Сюзанна не обратила внимания на мой тон.
– Наверное, дело в том, – помолчав, сказала она, – что через некоторое время я заметила: то, что я делаю, важно.
– Верно, – ответил я. – Помню.
Я подумал, что мне бы стоит гордиться – добился, чего хотел, получил ответ, разгадал загадку, которая не покорилась даже великому и ужасному Рафферти. Почему же меня не покидало ощущение, будто я облажался по полной?
– В чем-то ты, конечно, был прав. То есть я совершенно искренне рыдала из-за парня, которого пытают где-то в Мьянме, но еще и потому, что чувствовала себя полным ничтожеством. Будто я из пуха. И перьев. Хоть разбейся, проблема не сдвинется с места, тебя просто не заметят. – Она отпила вина. – А вот убийство Доминика, как на это ни посмотри с моральной точки зрения, кое-что изменило. Причем конкретно.

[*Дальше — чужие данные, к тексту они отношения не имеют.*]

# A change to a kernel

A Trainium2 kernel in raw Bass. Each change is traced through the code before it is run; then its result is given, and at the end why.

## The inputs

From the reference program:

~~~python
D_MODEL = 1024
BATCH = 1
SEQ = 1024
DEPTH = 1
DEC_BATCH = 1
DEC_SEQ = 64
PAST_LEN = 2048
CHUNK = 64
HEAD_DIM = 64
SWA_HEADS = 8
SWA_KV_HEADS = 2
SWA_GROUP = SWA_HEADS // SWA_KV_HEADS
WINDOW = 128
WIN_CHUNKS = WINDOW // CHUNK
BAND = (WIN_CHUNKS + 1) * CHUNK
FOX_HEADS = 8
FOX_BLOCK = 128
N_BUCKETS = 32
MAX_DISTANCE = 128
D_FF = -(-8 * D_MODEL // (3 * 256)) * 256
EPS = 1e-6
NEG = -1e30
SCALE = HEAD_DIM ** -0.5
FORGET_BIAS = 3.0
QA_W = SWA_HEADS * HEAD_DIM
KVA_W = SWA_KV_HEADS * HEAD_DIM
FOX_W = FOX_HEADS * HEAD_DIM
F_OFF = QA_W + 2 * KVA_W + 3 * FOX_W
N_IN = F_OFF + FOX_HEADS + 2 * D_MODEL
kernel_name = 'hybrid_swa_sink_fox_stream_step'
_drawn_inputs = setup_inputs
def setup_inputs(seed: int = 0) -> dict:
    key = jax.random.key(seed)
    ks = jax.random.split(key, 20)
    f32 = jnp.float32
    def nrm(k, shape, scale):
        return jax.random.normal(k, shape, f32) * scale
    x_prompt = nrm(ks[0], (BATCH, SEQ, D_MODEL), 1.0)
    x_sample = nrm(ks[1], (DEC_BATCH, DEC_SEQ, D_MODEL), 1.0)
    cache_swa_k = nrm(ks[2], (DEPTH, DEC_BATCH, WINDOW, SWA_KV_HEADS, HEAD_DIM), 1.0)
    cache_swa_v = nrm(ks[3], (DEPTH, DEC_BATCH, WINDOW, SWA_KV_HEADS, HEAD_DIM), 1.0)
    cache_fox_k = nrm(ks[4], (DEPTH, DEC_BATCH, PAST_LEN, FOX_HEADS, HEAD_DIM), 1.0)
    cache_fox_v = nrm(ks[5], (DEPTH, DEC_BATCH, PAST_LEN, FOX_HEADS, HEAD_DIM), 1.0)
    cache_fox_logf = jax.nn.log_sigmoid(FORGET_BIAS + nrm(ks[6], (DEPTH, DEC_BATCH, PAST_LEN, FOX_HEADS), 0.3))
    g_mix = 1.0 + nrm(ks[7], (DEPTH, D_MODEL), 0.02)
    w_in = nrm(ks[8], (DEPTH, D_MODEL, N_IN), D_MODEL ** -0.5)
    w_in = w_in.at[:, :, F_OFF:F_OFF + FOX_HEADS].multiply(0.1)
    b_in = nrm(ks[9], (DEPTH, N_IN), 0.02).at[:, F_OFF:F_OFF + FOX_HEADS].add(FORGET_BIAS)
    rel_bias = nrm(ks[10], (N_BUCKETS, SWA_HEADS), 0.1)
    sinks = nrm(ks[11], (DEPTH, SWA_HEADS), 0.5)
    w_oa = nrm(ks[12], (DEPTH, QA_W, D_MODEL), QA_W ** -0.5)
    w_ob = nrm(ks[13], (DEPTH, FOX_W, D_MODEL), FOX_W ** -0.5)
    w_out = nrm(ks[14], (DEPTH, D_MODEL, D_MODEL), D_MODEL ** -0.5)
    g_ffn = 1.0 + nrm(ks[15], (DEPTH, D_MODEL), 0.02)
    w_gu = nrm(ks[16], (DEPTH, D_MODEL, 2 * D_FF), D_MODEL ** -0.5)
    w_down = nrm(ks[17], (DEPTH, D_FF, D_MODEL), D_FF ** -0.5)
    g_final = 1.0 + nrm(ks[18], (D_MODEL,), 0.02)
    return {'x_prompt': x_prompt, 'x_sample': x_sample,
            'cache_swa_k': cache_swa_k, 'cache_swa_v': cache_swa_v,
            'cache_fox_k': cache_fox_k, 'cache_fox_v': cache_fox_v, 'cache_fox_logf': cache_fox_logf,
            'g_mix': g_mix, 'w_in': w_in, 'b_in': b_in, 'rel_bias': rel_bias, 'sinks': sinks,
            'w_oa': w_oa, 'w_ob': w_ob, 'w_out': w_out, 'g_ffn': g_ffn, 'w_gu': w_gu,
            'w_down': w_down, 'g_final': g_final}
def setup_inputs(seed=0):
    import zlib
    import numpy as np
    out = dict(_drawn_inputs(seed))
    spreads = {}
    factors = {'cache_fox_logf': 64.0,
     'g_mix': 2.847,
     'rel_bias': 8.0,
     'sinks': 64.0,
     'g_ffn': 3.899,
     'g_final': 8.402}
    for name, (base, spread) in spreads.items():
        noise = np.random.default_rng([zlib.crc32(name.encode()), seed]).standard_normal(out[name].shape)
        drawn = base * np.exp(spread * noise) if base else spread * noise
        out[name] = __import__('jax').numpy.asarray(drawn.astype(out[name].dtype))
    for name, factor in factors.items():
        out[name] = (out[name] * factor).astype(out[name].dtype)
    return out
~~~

– Что правда, то правда, – согласился я.
– Мне хотелось продолжать в том же духе – не в смысле убивать, а чтобы от моих поступков что-то зависело. Делать что-то серьезное. Курить с Ательстаном травку и петь у костра – это так, пух. Чересчур легковесно. За месяц-другой до поездки в Корнуолл я познакомилась с Томом, он влюбился в меня, я же не понимала, нравится он мне или нет. Но он показался мне серьезным. И если бы мы с ним сошлись, у нас все тоже было бы всерьез. Это тебе не с Ательстаном целоваться развлечения ради. Я понимала, что если мы с Томом будем целоваться, то рано или поздно у нас дойдет до свадьбы. Я вернулась домой и позвонила ему.
– И слава богу, – заметил Леон. – А то он за мной ходил собачонкой, по сто раз спрашивал, когда ты вернешься, и делал большие глаза. Если бы я знал, что он тебе нравится, отнесся бы к нему поприветливее. Я ему сказал, что вы с Ательстаном поженились голыми во время колдовского обряда в Стоунхендже.
– Знаю. Он тебе не поверил. – Сюзанна показала ему средний палец. – Так же и с детьми. Не то чтобы это казалось мне важнее, чем защитить диссертацию или что я еще могла бы сделать, но это было серьезнее, тут результат твоих действий прямо у тебя перед глазами. Мы сделали двух новеньких людей. Разве есть что-то конкретнее? – И мне: – Я знаю, ты всегда считал, что я спятила, раз залетела так рано. Да и Том тебе не особо нравился. Но для меня все это было совершенно логично.
Леон смотрел на нее с любопытством.
– Господи, у меня ничего такого не было, – признался он. – Скорее, наоборот.
Сюзанна удивленно обернулась к нему:
– Но ты ведь тоже совершил серьезный поступок. Той осенью ты в открытую заявил о своей ориентации. Я почему-то думала, что это из-за Доминика. Разве не так?
– Так. Если бы не это, я, наверное, до сих пор скрывал бы. Раньше-то вон сколько лет мучился.
– На дворе все-таки были не пятидесятые, – вмешался я. – Стать изгоем тебе не грозило, тебя не вымазали бы в дегте и не обваляли в перьях.
– Спасибо, я в курсе, – отрезал Леон. – Я прекрасно знал, что будет дальше. Я услышу еще больше избитых сальных шуток, потеряю пару друзей, а отец постарается меня убедить, что виноват переходный возраст и со временем я образумлюсь. Я был к этому готов. Меня убивала мысль, что отныне во мне будут видеть кого-то другого. Не такого же человека, как все, не меня самого, а
Он взял кочергу, поворошил угли, над которыми взвился рваный язык пламени.